Aperta-se o cerco ao Vilafranquense e câmara quer saber onde param 220 mil euros

Em causa o imbróglio em torno da dívida da construção da marina da cidade. Verba que a câmara deu ao clube para pagar a sua parte da obra desapareceu e o Vilafranquense ainda não justificou o que fez ao dinheiro.

Edição de 21.06.2018 | Sociedade

Já existe solução para resolver o imbróglio da marina de Vila Franca de Xira: a câmara vai invocar interesse público excepcional e chegar-se à frente para pagar 220 mil euros à empresa Lindley, construtora do equipamento, para impedir que a marina deixe de funcionar.
A obra deveria ter sido paga entre o União Desportiva Vilafranquense (UDV) e a câmara, tendo o município entregue ao clube, em 2003, o cheque para pagar a sua parte da obra. O problema é que o dinheiro desapareceu e ninguém prestou contas sobre o assunto, obrigando a câmara, na prática, a vir agora pagar duas vezes a mesma obra.
Em reunião recente entre a câmara e a Lindley ficou decidido que esta perdoaria os juros da dívida associados ao não pagamento da obra da marina, que rondavam já os 200 mil euros e atiravam a dívida total para quase meio milhão de euros.
Alberto Mesquita (PS), presidente da câmara, não se conforma com a postura do clube e já pediu explicações urgentes. “A câmara não pode pagar duas vezes a mesma obra. Vamos fazer isto por uma questão de interesse público, porque a marina é absolutamente essencial para a promoção social e turística da cidade. Sem marina perdemos todos, o clube e a população. Mas chegou o momento do clube prestar contas, temos de perceber o que aconteceu ao dinheiro”, avisou o autarca.

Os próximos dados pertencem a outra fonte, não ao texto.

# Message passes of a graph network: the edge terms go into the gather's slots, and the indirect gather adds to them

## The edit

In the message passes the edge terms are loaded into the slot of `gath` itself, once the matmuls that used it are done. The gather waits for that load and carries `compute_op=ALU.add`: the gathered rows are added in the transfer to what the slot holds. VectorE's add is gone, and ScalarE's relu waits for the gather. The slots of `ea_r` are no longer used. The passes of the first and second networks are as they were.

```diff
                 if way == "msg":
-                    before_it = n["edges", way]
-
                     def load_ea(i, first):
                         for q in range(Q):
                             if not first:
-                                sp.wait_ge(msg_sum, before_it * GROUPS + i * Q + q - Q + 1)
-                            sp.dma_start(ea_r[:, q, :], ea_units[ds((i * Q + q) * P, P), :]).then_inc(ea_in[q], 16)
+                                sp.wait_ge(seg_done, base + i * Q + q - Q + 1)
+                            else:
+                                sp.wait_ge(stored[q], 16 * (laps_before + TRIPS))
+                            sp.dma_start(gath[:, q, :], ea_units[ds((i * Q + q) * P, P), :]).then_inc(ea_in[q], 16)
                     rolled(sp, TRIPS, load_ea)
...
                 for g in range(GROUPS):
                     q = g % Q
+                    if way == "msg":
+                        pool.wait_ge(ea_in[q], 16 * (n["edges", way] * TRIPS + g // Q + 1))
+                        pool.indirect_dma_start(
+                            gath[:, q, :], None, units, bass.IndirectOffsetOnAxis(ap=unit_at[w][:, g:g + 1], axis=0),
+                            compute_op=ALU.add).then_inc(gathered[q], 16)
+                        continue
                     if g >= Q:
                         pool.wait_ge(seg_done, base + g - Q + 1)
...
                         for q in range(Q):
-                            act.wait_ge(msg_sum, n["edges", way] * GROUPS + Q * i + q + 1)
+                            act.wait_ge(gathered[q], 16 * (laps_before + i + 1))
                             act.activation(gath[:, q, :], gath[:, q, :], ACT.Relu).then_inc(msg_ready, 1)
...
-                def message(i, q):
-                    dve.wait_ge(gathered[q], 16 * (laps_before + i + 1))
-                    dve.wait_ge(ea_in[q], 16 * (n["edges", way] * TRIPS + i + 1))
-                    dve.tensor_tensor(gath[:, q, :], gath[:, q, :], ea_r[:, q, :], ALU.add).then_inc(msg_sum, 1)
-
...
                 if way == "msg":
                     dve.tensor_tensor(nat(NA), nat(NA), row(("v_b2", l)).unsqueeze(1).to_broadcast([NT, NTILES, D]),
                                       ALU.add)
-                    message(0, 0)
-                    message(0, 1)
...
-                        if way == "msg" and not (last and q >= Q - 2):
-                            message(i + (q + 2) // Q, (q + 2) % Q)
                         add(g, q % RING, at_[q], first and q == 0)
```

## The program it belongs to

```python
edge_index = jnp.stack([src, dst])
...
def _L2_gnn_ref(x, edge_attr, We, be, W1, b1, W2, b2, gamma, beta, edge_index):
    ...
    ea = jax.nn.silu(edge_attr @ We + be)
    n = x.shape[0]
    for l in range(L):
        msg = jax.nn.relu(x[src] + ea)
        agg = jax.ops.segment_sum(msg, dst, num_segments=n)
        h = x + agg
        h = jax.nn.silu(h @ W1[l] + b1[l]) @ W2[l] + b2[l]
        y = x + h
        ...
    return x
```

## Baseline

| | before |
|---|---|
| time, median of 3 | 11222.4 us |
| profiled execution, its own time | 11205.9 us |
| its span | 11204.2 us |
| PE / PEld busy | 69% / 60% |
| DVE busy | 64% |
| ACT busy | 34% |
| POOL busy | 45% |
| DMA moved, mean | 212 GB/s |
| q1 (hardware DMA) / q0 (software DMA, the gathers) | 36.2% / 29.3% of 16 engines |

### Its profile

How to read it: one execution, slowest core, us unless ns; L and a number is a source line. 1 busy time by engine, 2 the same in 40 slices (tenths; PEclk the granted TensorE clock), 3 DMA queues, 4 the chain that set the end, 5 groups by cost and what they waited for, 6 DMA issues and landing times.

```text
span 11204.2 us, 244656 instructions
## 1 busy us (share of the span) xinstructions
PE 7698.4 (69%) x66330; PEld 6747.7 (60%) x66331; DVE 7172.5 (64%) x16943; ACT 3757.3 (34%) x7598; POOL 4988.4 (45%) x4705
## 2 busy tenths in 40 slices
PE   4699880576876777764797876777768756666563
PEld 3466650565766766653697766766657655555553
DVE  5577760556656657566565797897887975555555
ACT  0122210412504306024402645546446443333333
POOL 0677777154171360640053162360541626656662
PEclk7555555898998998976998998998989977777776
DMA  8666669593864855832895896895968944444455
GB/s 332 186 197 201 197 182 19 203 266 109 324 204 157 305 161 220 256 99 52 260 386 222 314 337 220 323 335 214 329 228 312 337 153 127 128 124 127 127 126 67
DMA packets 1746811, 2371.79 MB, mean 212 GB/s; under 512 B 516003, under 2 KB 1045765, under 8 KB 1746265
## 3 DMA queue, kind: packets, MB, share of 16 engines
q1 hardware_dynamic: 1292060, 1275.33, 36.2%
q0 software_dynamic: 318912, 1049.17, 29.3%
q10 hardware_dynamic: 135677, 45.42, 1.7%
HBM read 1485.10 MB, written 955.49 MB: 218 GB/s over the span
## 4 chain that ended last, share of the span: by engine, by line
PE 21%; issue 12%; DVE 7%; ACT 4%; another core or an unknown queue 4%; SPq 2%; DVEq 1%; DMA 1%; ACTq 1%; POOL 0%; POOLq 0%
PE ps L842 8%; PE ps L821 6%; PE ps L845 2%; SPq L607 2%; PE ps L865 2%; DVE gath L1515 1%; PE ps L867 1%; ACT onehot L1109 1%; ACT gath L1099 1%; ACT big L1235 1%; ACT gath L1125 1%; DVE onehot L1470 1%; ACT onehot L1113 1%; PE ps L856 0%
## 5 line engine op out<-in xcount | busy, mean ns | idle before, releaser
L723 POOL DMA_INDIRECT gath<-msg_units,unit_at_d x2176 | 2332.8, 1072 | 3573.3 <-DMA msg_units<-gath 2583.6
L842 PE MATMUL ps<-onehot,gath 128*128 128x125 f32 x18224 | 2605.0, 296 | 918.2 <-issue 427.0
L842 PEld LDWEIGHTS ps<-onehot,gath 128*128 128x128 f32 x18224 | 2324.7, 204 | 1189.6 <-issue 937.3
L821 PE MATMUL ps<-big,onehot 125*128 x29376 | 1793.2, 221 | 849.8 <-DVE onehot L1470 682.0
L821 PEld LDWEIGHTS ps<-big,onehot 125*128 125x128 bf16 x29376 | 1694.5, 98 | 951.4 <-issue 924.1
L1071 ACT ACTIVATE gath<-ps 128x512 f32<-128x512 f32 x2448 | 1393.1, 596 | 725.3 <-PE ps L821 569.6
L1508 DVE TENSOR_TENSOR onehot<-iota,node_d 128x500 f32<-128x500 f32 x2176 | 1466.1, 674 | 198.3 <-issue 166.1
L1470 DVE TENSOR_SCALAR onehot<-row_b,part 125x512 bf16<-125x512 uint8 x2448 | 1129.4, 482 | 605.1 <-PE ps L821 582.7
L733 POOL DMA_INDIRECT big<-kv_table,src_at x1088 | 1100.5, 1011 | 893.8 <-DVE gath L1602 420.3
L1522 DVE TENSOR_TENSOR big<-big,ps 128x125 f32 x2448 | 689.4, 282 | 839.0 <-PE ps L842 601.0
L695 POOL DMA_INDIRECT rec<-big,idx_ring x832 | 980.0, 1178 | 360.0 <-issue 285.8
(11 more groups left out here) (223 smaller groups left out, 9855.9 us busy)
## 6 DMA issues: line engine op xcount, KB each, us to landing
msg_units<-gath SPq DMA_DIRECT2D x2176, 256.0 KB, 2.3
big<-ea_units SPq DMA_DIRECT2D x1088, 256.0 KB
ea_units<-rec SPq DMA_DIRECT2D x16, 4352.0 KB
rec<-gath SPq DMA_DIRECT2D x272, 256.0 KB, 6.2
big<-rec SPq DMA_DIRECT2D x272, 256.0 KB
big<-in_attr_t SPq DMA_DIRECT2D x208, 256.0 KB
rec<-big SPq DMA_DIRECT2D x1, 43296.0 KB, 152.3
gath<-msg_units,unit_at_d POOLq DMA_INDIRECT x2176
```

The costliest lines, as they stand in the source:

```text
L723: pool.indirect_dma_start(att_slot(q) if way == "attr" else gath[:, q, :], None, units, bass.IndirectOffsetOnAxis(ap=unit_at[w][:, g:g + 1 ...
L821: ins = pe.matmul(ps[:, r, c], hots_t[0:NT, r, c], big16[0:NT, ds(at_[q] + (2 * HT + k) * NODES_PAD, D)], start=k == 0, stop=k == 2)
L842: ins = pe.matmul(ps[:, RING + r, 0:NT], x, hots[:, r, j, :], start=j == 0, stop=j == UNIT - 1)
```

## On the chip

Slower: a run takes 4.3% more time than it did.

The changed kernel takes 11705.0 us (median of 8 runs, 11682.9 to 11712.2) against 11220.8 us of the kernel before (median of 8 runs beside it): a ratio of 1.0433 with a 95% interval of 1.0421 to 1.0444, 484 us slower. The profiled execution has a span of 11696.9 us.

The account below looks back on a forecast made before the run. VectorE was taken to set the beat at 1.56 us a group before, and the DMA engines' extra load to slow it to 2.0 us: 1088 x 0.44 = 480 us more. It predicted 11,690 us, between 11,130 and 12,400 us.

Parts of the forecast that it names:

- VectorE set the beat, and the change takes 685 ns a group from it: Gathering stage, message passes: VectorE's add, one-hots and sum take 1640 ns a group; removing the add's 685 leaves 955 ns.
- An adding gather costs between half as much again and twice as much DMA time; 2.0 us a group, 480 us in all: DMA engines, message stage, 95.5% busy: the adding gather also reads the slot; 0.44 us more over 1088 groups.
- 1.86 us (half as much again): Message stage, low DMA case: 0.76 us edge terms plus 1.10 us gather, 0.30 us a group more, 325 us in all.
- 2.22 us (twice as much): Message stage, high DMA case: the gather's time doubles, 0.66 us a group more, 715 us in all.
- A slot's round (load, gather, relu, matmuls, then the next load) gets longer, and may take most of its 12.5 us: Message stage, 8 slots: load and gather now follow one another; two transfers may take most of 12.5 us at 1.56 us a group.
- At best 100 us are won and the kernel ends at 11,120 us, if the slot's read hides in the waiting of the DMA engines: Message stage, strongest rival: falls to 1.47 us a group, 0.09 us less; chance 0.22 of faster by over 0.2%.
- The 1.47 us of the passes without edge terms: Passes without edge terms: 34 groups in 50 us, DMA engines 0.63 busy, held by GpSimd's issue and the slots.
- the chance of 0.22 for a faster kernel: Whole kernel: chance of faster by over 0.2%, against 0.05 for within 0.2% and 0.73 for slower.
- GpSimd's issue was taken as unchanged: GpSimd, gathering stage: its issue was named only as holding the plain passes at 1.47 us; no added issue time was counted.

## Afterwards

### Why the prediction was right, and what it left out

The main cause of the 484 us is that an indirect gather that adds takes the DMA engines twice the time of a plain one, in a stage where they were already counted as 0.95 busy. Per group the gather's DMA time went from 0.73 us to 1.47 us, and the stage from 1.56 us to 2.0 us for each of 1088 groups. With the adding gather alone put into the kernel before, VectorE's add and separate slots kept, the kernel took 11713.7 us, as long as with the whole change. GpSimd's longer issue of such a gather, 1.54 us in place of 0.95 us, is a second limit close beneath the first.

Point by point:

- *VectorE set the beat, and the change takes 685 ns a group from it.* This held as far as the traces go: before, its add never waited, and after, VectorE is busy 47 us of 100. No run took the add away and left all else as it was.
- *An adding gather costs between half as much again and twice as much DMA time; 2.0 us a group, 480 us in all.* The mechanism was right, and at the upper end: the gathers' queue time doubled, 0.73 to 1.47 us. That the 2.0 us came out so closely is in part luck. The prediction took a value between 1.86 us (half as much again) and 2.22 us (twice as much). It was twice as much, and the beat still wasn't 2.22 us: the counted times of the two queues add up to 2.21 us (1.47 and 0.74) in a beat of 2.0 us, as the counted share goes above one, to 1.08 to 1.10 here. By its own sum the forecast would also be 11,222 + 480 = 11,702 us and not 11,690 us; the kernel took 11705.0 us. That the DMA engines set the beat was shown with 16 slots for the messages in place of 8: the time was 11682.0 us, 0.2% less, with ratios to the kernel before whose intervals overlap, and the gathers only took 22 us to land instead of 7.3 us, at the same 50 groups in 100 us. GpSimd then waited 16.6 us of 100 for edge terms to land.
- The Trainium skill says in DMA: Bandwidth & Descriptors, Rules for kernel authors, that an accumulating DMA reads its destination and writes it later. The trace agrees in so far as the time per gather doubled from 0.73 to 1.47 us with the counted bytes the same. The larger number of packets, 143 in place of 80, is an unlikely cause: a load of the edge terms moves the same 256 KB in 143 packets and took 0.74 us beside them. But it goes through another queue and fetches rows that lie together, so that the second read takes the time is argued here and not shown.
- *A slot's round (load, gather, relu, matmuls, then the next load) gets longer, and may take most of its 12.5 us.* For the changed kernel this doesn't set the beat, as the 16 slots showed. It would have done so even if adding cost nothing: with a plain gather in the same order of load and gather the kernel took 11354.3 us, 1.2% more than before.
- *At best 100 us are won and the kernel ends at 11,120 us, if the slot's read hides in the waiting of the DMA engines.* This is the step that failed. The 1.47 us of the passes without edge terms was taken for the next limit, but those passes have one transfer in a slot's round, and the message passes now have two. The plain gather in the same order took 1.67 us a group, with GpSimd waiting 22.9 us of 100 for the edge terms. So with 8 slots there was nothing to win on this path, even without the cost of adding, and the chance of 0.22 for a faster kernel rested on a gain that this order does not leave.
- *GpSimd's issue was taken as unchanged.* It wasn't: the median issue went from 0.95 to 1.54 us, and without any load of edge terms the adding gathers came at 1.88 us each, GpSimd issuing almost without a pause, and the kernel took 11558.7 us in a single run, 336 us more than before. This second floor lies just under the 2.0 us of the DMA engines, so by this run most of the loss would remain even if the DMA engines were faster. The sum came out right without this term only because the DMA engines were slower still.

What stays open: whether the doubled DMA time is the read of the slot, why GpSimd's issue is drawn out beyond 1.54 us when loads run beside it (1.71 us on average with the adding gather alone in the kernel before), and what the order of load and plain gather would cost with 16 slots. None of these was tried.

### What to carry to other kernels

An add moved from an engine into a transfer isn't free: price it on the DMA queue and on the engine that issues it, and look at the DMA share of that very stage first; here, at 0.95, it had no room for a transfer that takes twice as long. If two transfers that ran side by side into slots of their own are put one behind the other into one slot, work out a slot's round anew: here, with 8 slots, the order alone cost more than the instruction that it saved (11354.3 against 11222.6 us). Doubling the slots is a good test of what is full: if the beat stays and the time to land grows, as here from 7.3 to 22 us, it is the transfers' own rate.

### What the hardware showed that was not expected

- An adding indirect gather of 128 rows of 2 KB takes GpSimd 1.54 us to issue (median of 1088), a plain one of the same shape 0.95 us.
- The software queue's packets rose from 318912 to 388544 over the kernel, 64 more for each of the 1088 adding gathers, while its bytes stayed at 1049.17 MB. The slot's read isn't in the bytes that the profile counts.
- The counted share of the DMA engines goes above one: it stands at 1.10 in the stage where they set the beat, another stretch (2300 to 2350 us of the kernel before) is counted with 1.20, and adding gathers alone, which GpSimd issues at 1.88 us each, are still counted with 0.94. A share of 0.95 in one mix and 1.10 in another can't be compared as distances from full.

“As contas terão de ser prestadas”
Mesquita defende que “tem de haver uma auditoria” ao clube o mais rapidamente possível e, consoante as conclusões que venham a ser produzidas, poderá ou não haver lugar a processos em tribunal. “As contas terão de ser prestadas. Isto não pode ser assim, já investimos este valor no passado e agora vamos fazê-lo outra vez, mas não será pelo clube, é pela cidade. Esta é uma situação complicada e já demonstrei isso mesmo à comissão administrativa que gere o UDV. É preciso encontrar uma solução”, remata.
O presidente do clube que tratou do assunto já faleceu e a comissão administrativa que agora gere o UDV também não sabe o destino do dinheiro, por não haver documentação. O clube já fez saber que não tem meios para suportar esta despesa e a comissão administrativa do UDV recusa tecer comentários sobre a situação.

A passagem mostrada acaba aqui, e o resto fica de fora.